**Work to complete:**
Could you write out the listing below again, exactly?

**Exercise data:**
★ ★ ★
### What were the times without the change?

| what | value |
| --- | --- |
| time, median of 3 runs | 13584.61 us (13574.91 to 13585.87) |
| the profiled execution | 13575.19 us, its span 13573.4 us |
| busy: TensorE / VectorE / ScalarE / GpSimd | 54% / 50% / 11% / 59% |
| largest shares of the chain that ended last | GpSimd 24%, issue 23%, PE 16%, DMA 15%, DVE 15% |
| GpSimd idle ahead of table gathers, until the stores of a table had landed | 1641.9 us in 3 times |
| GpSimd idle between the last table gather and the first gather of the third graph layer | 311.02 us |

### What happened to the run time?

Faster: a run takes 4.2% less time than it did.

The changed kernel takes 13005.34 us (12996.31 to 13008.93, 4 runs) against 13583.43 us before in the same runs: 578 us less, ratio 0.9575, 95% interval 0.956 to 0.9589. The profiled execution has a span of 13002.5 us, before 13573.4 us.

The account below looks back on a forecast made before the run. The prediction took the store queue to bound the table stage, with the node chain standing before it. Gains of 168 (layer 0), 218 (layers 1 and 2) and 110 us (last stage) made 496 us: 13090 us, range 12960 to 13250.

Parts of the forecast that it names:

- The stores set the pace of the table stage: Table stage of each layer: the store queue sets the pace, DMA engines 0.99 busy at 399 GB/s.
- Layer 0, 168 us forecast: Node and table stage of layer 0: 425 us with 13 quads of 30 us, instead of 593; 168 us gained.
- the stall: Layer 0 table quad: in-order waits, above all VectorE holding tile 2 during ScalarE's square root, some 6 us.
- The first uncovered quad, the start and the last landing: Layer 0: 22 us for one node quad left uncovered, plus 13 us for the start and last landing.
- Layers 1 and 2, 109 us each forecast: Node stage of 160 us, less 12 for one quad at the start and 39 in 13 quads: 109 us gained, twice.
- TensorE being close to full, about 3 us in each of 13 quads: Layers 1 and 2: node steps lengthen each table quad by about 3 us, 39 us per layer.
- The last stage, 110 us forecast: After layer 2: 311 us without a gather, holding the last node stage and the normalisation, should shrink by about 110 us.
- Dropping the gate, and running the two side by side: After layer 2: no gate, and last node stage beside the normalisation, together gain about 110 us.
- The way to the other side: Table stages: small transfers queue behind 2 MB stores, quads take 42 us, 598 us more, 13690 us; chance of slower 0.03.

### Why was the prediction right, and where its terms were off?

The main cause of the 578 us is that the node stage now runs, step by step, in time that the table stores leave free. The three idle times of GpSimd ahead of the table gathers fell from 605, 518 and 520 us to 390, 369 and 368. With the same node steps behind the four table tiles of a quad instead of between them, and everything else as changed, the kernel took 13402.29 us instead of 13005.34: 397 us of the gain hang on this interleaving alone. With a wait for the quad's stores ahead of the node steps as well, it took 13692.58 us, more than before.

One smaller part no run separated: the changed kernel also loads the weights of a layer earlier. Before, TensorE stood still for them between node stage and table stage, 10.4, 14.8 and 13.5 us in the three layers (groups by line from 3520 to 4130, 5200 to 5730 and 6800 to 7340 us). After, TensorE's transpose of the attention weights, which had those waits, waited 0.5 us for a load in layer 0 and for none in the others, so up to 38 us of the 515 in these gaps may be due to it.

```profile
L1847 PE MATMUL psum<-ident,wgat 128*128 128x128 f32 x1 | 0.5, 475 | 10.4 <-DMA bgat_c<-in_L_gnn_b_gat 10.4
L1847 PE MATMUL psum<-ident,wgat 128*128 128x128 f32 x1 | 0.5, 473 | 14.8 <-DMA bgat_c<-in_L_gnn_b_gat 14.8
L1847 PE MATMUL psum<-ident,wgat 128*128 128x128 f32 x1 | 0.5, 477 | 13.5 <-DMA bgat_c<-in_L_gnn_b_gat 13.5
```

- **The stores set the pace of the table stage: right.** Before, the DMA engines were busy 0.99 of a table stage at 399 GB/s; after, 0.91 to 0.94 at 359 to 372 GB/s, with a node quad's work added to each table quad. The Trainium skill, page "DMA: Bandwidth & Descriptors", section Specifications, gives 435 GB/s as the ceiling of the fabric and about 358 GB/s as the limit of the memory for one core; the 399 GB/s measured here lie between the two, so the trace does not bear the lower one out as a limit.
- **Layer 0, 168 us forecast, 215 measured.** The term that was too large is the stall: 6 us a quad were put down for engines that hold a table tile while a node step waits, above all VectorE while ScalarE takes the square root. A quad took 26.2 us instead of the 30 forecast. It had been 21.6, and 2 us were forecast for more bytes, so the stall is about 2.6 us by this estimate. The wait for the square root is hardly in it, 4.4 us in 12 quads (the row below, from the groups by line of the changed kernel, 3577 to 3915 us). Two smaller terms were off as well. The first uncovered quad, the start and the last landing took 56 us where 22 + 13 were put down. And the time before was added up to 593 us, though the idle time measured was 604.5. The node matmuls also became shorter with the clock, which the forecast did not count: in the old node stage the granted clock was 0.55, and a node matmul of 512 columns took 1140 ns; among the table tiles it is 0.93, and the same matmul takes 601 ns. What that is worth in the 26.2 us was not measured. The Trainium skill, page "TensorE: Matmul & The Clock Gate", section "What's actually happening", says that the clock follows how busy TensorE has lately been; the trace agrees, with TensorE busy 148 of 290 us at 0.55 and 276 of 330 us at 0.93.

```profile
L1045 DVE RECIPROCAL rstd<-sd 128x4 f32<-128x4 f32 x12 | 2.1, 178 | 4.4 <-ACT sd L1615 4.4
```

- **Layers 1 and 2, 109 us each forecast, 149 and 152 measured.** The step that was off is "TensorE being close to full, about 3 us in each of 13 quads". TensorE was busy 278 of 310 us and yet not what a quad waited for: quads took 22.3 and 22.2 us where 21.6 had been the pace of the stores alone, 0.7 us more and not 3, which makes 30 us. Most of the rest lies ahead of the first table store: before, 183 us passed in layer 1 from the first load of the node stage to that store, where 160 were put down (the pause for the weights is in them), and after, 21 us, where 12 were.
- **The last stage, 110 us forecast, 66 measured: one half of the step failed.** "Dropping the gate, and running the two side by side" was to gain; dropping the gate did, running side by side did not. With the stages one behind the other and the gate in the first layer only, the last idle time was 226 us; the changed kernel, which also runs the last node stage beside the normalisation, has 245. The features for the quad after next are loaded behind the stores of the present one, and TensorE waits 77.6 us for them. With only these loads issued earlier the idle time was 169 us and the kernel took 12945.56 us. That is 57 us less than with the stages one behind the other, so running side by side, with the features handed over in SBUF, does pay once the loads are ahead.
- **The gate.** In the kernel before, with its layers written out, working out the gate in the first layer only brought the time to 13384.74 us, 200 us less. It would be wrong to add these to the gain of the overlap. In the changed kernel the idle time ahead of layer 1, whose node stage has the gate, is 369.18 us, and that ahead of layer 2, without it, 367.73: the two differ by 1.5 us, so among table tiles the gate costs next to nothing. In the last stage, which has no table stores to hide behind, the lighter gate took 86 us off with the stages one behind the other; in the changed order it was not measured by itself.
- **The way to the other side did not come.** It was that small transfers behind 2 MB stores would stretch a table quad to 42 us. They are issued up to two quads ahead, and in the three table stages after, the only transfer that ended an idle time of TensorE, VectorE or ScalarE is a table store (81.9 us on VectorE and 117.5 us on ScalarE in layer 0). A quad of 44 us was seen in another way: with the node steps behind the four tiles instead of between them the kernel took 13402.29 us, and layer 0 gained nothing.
★ ★ ★
**Result of this task:**
### What were the times without the change?

| what | value |
| --- | --- |
| time, median of 3 runs | 13584.61 us (13574.91 to 13585.87) |
| the profiled execution | 13575.19 us, its span 13573.4 us |
| busy: TensorE / VectorE / ScalarE / GpSimd | 54% / 50% / 11% / 59% |
| largest shares of the chain that ended last | GpSimd 24%, issue 23%, PE 16%, DMA 15%, DVE 15% |
| GpSimd idle ahead of table gathers, until the stores of a table had landed | 1641.9 us in 3 times |
| GpSimd idle between the last table gather and the first gather of the third graph layer | 311.02 us |

### What happened to the run time?

Faster: a run takes 4.2% less time than it did.

The changed kernel takes 13005.34 us (12996.31 to 13008.93, 4 runs) against 13583.43 us before in the same runs: 578 us less, ratio 0.9575, 95% interval 0.956 to 0.9589. The profiled execution has a span of 13002.5 us, before 13573.4 us.

The account below looks back on a forecast made before the run. The prediction took the store queue to bound the table stage, with the node chain standing before it. Gains of 168 (layer 0), 218 (layers 1 and 2) and 110 us (last stage) made 496 us: 13090 us, range 12960 to 13250.

Parts of the forecast that it names:

- The stores set the pace of the table stage: Table stage of each layer: the store queue sets the pace, DMA engines 0.99 busy at 399 GB/s.
- Layer 0, 168 us forecast: Node and table stage of layer 0: 425 us with 13 quads of 30 us, instead of 593; 168 us gained.
- the stall: Layer 0 table quad: in-order waits, above all VectorE holding tile 2 during ScalarE's square root, some 6 us.
- The first uncovered quad, the start and the last landing: Layer 0: 22 us for one node quad left uncovered, plus 13 us for the start and last landing.
- Layers 1 and 2, 109 us each forecast: Node stage of 160 us, less 12 for one quad at the start and 39 in 13 quads: 109 us gained, twice.
- TensorE being close to full, about 3 us in each of 13 quads: Layers 1 and 2: node steps lengthen each table quad by about 3 us, 39 us per layer.
- The last stage, 110 us forecast: After layer 2: 311 us without a gather, holding the last node stage and the normalisation, should shrink by about 110 us.
- Dropping the gate, and running the two side by side: After layer 2: no gate, and last node stage beside the normalisation, together gain about 110 us.
- The way to the other side: Table stages: small transfers queue behind 2 MB stores, quads take 42 us, 598 us more, 13690 us; chance of slower 0.03.

### Why was the prediction right, and where its terms were off?

The main cause of the 578 us is that the node stage now runs, step by step, in time that the table stores leave free. The three idle times of GpSimd ahead of the table gathers fell from 605, 518 and 520 us to 390, 369 and 368. With the same node steps behind the four table tiles of a quad instead of between them, and everything else as changed, the kernel took 13402.29 us instead of 13005.34: 397 us of the gain hang on this interleaving alone. With a wait for the quad's stores ahead of the node steps as well, it took 13692.58 us, more than before.

One smaller part no run separated: the changed kernel also loads the weights of a layer earlier. Before, TensorE stood still for them between node stage and table stage, 10.4, 14.8 and 13.5 us in the three layers (groups by line from 3520 to 4130, 5200 to 5730 and 6800 to 7340 us). After, TensorE's transpose of the attention weights, which had those waits, waited 0.5 us for a load in layer 0 and for none in the others, so up to 38 us of the 515 in these gaps may be due to it.

```profile
L1847 PE MATMUL psum<-ident,wgat 128*128 128x128 f32 x1 | 0.5, 475 | 10.4 <-DMA bgat_c<-in_L_gnn_b_gat 10.4
L1847 PE MATMUL psum<-ident,wgat 128*128 128x128 f32 x1 | 0.5, 473 | 14.8 <-DMA bgat_c<-in_L_gnn_b_gat 14.8
L1847 PE MATMUL psum<-ident,wgat 128*128 128x128 f32 x1 | 0.5, 477 | 13.5 <-DMA bgat_c<-in_L_gnn_b_gat 13.5
```

- **The stores set the pace of the table stage: right.** Before, the DMA engines were busy 0.99 of a table stage at 399 GB/s; after, 0.91 to 0.94 at 359 to 372 GB/s, with a node quad's work added to each table quad. The Trainium skill, page "DMA: Bandwidth & Descriptors", section Specifications, gives 435 GB/s as the ceiling of the fabric and about 358 GB/s as the limit of the memory for one core; the 399 GB/s measured here lie between the two, so the trace does not bear the lower one out as a limit.
- **Layer 0, 168 us forecast, 215 measured.** The term that was too large is the stall: 6 us a quad were put down for engines that hold a table tile while a node step waits, above all VectorE while ScalarE takes the square root. A quad took 26.2 us instead of the 30 forecast. It had been 21.6, and 2 us were forecast for more bytes, so the stall is about 2.6 us by this estimate. The wait for the square root is hardly in it, 4.4 us in 12 quads (the row below, from the groups by line of the changed kernel, 3577 to 3915 us). Two smaller terms were off as well. The first uncovered quad, the start and the last landing took 56 us where 22 + 13 were put down. And the time before was added up to 593 us, though the idle time measured was 604.5. The node matmuls also became shorter with the clock, which the forecast did not count: in the old node stage the granted clock was 0.55, and a node matmul of 512 columns took 1140 ns; among the table tiles it is 0.93, and the same matmul takes 601 ns. What that is worth in the 26.2 us was not measured. The Trainium skill, page "TensorE: Matmul & The Clock Gate", section "What's actually happening", says that the clock follows how busy TensorE has lately been; the trace agrees, with TensorE busy 148 of 290 us at 0.55 and 276 of 330 us at 0.93.

```profile
L1045 DVE RECIPROCAL rstd<-sd 128x4 f32<-128x4 f32 x12 | 2.1, 178 | 4.4 <-ACT sd L1615 4.4
```

- **Layers 1 and 2, 109 us each forecast, 149 and 152 measured.** The step that was off is "TensorE being close to full, about 3 us in each of 13 quads". TensorE was busy 278 of 310 us and yet not what a quad waited for: quads took 22.3 and 22.2 us where 21.6 had been the pace of the stores alone, 0.7 us more and not 3, which makes 30 us. Most of the rest lies ahead of the first table store: before, 183 us passed in layer 1 from the first load of the node stage to that store, where 160 were put down (the pause for the weights is in them), and after, 21 us, where 12 were.
- **The last stage, 110 us forecast, 66 measured: one half of the step failed.** "Dropping the gate, and running the two side by side" was to gain; dropping the gate did, running side by side did not. With the stages one behind the other and the gate in the first layer only, the last idle time was 226 us; the changed kernel, which also runs the last node stage beside the normalisation, has 245. The features for the quad after next are loaded behind the stores of the present one, and TensorE waits 77.6 us for them. With only these loads issued earlier the idle time was 169 us and the kernel took 12945.56 us. That is 57 us less than with the stages one behind the other, so running side by side, with the features handed over in SBUF, does pay once the loads are ahead.
- **The gate.** In the kernel before, with its layers written out, working out the gate in the first layer only brought the time to 13384.74 us, 200 us less. It would be wrong to add these to the gain of the overlap. In the changed kernel the idle time ahead of layer 1, whose node stage has the gate, is 369.18 us, and that ahead of layer 2, without it, 367.73: the two differ by 1.5 us, so among table tiles the gate costs next to nothing. In the last stage, which has no table stores to hide behind, the lighter gate took 86 us off with the stages one behind the other; in the changed order it was not measured by itself.
- **The way to the other side did not come.** It was that small transfers behind 2 MB stores would stretch a table quad to 42 us. They are issued up to two quads ahead, and in the three table stages after, the only transfer that ended an idle time of TensorE, VectorE or ScalarE is a table store (81.9 us on VectorE and 117.5 us on ScalarE in layer 0). A quad of 44 us was seen in another way: with the node steps behind the four tiles instead of between them the kernel took 13402.29 us, and layer 0 gained nothing.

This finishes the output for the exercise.